I have told my registrar that ns1 and ns2 are my nameservers. Code: % whois.rotld.ro : % % Rights restricted by copyright. % % Specifically, this data MAY ONLY be used for Internet operational % purposes. It may not be used for targeted advertising or any % other purpose. % % Este INTERZISA folosirea datelor de pe acest server in oricare % alt scop decat operarea retelei. In special este INTERZISA % folosirea lor in scopuri publicitare. % domain-name: eccompany.ro ... nameserver: ns1.eccompany.ro 86.122.193.38 nameserver: ns2.eccompany.ro 86.122.193.38
The ports were already forwarded. Code: Scanning ecserver (86.122.193.38) [1 port] Discovered open port 53/tcp on 86.122.193.38 Completed SYN Stealth Scan at 16:27, 0.03s elapsed (1 total ports) Host ecserver (86.122.193.38) appears to be up ... good. Interesting ports on ecserver (86.122.193.38): PORT STATE SERVICE 53/tcp open domain Code: Scanning ecserver (86.122.193.38) [1 port] Completed UDP Scan at 16:26, 0.23s elapsed (1 total ports) Host ecserver (86.122.193.38) appears to be up ... good. Interesting ports on ecserver (86.122.193.38): PORT STATE SERVICE 53/udp open|filtered domain
I ran dnswalk on my domain and these are the results Code: server:~/dns_debug# ./dnswalk eccompany.ro. Checking eccompany.ro. BAD: SOA record not found for eccompany.ro. BAD: eccompany.ro. has NO authoritative nameservers! BAD: All zone transfer attempts of eccompany.ro. failed! How can i set "authorative" nameservers ?

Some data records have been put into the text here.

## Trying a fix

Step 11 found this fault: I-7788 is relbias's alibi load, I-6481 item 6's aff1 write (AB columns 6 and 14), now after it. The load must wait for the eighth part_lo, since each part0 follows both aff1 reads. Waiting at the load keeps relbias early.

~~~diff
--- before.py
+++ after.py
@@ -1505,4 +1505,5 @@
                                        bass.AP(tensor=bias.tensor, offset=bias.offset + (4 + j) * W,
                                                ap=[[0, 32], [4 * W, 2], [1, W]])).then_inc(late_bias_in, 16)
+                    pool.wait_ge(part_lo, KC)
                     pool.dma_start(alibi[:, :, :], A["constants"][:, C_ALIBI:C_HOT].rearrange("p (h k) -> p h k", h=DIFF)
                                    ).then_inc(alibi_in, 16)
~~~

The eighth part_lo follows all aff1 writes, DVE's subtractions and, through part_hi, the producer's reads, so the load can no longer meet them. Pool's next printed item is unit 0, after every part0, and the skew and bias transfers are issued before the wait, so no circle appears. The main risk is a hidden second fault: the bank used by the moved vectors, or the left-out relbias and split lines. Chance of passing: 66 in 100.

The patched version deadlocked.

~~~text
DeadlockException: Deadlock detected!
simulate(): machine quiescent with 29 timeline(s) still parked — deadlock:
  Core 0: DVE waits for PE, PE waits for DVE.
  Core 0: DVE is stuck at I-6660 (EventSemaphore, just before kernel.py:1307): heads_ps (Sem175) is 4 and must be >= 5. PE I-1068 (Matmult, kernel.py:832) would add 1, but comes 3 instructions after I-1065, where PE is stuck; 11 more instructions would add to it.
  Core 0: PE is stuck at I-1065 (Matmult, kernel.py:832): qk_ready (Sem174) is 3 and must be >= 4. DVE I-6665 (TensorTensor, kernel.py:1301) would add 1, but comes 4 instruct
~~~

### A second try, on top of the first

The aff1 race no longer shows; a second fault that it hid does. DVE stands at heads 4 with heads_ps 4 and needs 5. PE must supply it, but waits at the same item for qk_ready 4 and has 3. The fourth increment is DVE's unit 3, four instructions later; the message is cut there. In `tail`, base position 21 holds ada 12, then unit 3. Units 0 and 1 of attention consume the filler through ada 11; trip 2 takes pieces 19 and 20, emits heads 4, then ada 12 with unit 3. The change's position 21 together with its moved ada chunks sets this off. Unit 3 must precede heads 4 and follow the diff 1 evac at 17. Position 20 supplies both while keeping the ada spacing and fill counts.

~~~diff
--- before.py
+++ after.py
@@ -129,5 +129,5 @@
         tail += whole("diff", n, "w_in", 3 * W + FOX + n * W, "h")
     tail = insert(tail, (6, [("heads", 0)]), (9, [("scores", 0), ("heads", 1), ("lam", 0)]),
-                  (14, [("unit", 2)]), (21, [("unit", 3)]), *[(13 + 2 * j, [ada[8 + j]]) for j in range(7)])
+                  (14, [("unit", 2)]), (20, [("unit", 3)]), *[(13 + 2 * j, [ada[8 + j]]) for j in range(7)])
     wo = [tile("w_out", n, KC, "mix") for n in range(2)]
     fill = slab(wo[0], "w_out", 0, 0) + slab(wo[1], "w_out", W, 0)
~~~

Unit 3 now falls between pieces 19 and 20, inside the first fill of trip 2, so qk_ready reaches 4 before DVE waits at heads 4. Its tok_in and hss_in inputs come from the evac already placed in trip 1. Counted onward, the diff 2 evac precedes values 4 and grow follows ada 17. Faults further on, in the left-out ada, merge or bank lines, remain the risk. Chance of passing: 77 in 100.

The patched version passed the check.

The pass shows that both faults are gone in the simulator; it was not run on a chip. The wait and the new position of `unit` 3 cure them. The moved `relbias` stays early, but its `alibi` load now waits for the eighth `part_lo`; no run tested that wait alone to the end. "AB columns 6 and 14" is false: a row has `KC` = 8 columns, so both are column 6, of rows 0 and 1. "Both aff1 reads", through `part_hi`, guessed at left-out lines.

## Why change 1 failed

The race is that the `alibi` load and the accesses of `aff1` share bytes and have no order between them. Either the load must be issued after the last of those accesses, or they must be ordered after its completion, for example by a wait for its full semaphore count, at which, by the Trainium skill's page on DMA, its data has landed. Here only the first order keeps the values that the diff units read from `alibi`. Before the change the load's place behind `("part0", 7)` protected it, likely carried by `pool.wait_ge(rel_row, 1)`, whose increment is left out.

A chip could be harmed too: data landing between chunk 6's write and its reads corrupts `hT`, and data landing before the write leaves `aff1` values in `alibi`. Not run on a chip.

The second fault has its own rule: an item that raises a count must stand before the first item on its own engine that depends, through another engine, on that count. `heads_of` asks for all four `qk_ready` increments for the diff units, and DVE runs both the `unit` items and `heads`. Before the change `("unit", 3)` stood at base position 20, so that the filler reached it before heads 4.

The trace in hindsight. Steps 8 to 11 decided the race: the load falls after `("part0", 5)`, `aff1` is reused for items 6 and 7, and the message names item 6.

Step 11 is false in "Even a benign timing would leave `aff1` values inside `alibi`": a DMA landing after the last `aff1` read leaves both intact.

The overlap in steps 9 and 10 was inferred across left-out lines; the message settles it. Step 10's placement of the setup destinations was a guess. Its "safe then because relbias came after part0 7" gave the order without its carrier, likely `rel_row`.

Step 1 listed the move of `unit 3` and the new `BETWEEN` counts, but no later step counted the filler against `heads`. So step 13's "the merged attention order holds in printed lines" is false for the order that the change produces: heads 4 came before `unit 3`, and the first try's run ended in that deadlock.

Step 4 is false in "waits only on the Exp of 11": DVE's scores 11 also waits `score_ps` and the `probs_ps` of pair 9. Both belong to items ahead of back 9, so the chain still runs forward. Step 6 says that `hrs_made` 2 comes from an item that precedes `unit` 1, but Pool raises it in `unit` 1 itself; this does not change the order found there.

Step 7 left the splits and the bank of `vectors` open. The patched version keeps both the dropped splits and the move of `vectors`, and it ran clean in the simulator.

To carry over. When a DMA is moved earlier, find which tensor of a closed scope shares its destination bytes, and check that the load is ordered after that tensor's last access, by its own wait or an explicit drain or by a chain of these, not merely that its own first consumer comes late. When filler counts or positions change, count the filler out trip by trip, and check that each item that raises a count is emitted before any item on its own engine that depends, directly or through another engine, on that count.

Do you think this is the cause of the problem ? Something weird is also going on: when i do dig using localhost (the nameserver) i get no answer part of the message but when i use ns-ro.ripe.net i get answer + authority Code: server:/home/admispconfig/ispconfig/web/multidoc/edit# dig @localhost eccompany.ro ; <<>> DiG 9.3.4 <<>> @localhost eccompany.ro ; (1 server found) ;; global options: printcmd ;; Got answer: ;; ->>HEADER<<- opcode: QUERY, status: SERVFAIL, id: 41790 ;; flags: qr rd ra; QUERY: 1, ANSWER: 0, AUTHORITY: 0, ADDITIONAL: 0 ;; QUESTION SECTION: ;eccompany.ro. IN A ;; Query time: 6 msec ;; SERVER: 127.0.0.1#53(127.0.0.1) ;; WHEN: Tue Jun 12 09:16:18 2007 ;; MSG SIZE rcvd: 30 Code: server:/home/admispconfig/ispconfig/web/multidoc/edit# dig @ns-ro.ripe.net eccompany.ro ; <<>> DiG 9.3.4 <<>> @ns-ro.ripe.net eccompany.ro ; (1 server found) ;; global options: printcmd ;; Got answer: ;; ->>HEADER<<- opcode: QUERY, status: NOERROR, id: 31348 ;; flags: qr rd; QUERY: 1, ANSWER: 0, AUTHORITY: 2, ADDITIONAL: 2 ;; QUESTION SECTION: ;eccompany.ro. IN A ;; AUTHORITY SECTION: eccompany.ro. 86400 IN NS ns2.eccompany.ro. eccompany.ro. 86400 IN NS ns1.eccompany.ro. ;; ADDITIONAL SECTION: ns1.eccompany.ro. 86400 IN A 86.122.193.38 ns2.eccompany.ro. 86400 IN A 86.122.193.38 ;; Query time: 49 msec ;; SERVER: 193.0.12.181#53(193.0.12.181) ;; WHEN: Tue Jun 12 09:16:43 2007 ;; MSG SIZE rcvd: 98 It looks like my nameservers aren't answering properly.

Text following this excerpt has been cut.